(My comments here are for a "typcialy" situation and certainly don't all apply in all cases.)
- Each produced piece is unique (or part of a unique group) and has associated metadata associated with it.
- High speed - A thousand feet per minute or roughly two 8.5" x 11" full color duplex items per foot.
- Time critical - The work is contractually bound to be completed within a short period of time.
- Tight economic constraints - The pricing of the contract typically spans months or years and relies on tight cost control over every element, i.e., not too much waste, etc.
- Manufacturing intensive - This involves many additional steps before and after the print or imaging function.
- Modest color accuracy - These items, while involving a full spectrum of color, are operational items that have some physical use, e.g., an ID card, a mailing statement, etc. and, as such, color, while important, isn't the primary function of the item. Accuracy within about 5% typically is acceptable.
- Require co-mingling - The manufacturing process only works in an economic sense if the items are manufactured in a group - but items in the group may have separate, incompatible color requirements.
- Low-skill operators - Manufacturing succeeds only if the personnel costs are kept low so the manufacturing process has to be easy for unskilled workers to master.
- Primarily "Hands Off" - The manufacturing process is highly automated - the operators are controlling the machines.
While at first glance this may appear to be your typical VDP-type workflow it really is not. There are several reasons for this.
Industrial color work involves an industrial manufacturing environment. Typically the manufacturing process has a dedicated manufacturing line. The cost of this line to a large degree dictate the type of work and the general amount of flexibility available to add new work. As in any other manufacturing scenario the cost of the line is typically high and the price that can be charged per piece low; implying a high volume is required to make money.
Color, just like any data processing aspects, has to be handled by unskilled labor. I can't have a long row of color specialists working on parts of a 100K PDF in order to get it out by noon.
In a typical print environment this is accomplished with a press - I make artwork, plates, etc. once and print many (maybe millions) of identical pieces.
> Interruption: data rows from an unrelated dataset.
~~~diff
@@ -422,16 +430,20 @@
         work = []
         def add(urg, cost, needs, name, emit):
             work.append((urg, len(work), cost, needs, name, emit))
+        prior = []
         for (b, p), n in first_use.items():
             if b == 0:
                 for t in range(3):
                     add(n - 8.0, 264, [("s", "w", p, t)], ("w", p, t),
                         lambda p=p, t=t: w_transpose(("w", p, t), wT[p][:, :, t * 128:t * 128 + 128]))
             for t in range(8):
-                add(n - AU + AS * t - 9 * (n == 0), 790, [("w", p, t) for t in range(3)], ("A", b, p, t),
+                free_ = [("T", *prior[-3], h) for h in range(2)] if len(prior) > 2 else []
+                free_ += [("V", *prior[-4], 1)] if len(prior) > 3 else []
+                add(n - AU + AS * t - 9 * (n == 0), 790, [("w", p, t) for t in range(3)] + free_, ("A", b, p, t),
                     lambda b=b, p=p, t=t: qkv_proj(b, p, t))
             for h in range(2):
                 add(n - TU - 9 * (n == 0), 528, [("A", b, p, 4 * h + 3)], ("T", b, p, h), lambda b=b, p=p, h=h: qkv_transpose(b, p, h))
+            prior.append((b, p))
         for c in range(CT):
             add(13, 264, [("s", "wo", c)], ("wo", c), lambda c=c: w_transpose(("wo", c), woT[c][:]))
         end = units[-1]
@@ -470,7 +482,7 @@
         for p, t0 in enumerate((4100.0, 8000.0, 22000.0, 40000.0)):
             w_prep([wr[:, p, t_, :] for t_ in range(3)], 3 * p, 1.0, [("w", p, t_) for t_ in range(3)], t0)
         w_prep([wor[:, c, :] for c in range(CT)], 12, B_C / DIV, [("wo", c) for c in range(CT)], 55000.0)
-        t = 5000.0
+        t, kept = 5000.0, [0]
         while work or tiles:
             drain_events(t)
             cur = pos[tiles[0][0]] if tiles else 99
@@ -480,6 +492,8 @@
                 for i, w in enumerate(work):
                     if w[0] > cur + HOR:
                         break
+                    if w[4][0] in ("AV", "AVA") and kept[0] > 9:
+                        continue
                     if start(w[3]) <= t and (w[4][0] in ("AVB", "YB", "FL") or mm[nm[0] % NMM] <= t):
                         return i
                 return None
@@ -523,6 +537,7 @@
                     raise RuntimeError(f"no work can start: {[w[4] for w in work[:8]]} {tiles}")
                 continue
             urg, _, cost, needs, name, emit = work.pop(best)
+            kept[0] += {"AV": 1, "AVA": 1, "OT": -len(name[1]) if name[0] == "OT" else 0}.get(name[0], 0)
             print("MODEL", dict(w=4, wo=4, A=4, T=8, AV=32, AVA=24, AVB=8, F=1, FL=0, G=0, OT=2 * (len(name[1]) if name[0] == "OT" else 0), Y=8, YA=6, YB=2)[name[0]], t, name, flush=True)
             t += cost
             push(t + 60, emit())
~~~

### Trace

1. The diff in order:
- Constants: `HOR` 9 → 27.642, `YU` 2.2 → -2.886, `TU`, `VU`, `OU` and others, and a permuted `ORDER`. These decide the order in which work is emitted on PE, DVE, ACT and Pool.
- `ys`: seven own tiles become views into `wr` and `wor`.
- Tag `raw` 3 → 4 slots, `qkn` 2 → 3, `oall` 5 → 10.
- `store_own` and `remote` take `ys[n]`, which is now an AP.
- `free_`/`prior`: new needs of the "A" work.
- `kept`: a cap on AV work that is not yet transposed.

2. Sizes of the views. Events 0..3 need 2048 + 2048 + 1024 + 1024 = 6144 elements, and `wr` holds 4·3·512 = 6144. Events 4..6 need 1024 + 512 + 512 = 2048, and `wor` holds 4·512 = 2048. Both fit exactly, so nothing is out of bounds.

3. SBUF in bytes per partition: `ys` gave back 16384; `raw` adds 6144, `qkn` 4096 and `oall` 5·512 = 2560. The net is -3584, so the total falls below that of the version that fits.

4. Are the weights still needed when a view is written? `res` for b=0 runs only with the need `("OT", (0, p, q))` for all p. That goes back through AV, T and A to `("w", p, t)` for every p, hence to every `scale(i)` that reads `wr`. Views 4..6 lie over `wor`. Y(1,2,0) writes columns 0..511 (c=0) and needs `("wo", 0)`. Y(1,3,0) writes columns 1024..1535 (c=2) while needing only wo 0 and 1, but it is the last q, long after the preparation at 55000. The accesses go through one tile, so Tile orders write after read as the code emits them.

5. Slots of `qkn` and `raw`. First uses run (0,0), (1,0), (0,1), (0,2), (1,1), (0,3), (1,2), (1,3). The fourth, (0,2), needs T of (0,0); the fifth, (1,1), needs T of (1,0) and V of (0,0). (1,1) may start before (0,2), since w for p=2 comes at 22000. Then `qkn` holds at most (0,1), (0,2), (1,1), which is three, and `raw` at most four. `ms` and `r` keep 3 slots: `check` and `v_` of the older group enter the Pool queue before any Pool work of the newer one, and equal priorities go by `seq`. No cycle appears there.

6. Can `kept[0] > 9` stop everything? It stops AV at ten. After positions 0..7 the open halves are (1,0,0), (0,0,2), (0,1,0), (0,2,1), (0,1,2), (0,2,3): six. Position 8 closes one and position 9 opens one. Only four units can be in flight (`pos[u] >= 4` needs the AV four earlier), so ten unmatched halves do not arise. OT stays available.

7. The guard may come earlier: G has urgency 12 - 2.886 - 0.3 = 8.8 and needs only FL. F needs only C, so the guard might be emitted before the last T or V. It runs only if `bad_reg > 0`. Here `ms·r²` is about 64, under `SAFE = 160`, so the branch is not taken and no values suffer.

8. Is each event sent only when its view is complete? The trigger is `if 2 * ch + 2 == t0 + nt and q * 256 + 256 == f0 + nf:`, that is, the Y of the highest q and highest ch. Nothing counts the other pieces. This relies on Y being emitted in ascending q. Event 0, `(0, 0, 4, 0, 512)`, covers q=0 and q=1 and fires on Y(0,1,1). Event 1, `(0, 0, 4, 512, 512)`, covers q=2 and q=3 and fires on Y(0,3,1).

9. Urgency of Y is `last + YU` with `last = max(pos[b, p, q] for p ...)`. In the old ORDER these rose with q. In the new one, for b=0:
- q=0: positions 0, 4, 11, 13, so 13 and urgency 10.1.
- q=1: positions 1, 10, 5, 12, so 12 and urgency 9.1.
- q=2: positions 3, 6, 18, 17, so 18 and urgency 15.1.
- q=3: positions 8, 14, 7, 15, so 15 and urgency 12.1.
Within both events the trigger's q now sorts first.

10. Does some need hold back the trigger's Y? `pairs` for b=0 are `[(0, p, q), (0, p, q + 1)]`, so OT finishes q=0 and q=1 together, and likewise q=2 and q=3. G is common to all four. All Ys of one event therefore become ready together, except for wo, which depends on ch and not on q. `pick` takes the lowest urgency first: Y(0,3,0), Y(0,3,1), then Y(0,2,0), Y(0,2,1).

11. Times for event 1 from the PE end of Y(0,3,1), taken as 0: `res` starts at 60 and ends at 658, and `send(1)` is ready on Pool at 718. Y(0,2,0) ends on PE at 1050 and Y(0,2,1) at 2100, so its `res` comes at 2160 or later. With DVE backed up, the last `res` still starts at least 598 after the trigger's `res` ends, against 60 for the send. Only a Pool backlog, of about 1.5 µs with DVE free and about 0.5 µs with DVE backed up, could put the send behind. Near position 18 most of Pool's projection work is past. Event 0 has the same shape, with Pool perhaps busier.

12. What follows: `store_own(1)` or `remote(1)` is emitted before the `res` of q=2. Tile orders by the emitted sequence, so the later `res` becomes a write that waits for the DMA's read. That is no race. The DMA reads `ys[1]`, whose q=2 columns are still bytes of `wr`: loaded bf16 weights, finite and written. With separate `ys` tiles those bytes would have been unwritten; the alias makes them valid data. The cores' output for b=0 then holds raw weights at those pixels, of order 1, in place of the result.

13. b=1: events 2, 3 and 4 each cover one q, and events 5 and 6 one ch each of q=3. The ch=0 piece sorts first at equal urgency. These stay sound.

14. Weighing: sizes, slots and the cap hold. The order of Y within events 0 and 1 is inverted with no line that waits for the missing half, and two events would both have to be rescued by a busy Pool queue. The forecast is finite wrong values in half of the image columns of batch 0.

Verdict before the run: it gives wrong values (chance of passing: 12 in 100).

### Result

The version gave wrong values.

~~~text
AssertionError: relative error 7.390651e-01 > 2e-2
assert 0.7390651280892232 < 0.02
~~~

Inkjets change this game. As costs drop an inkjet replaces the printing press. No plates are required and I can print the same number of pieces at a slightly higher cost but I can make them unique. So what was once black print on pre-printed shells becomes full color direct printing with no shells.
Given all this there is really a fork in the road. Down one fork, from a business perspective, one could continue to think about all this as an extension of the typical VDP workflow - just more pages, more paper, and so forth.
The smarter approach is think of this as something different:
- Each piece to produce is unique and can have unique requirements.
- A set of these pieces fit into a manufacturing group.
- The big win is to manufacture the pieces as efficiently as possible.
But that thinking is very limited. The only reason to think that way is that is how things have been done in the past - after all all the logos are the same on that big roll of pre-printed paper.
To us "Industrial Color" is the ability to change the color aspects of each piece being manufactured just like (and just as easily as) we change the data aspects, e.g., a mailing address.
For example, let's say I get 100K pieces a day from a customer for mailing. These are full color but there are 10 lots of sub-work (different logos, etc.) all with distinct color issues (lot #1 is over all too green, lot #2 is fine except for a bad RGB maroon in a logo, etc.). Worse, all of these pieces need to be comingled for mailing. What do I do?
If you're into traditional VDP-type workflows you probably turn the work away because there are too many color problems to fix on too many pieces and there aren't any tools that can handle the workload. (Industrial customers don't want to hear that the 100K page file they just gave you has bad color - they don't care - it has to be printed.)
This is where Lexigraph's new tools and our "industrial color" technology changes the game - we allow color to be as flexibly changed and altered as data - both in terms of speed and automation. Now our problems with this hypothetical job go away. We figure out which documents need color changes, we add these changes to our mail-processing server, and we run the file through.
After all, color is a data aspect of the document just like the name of the addressee.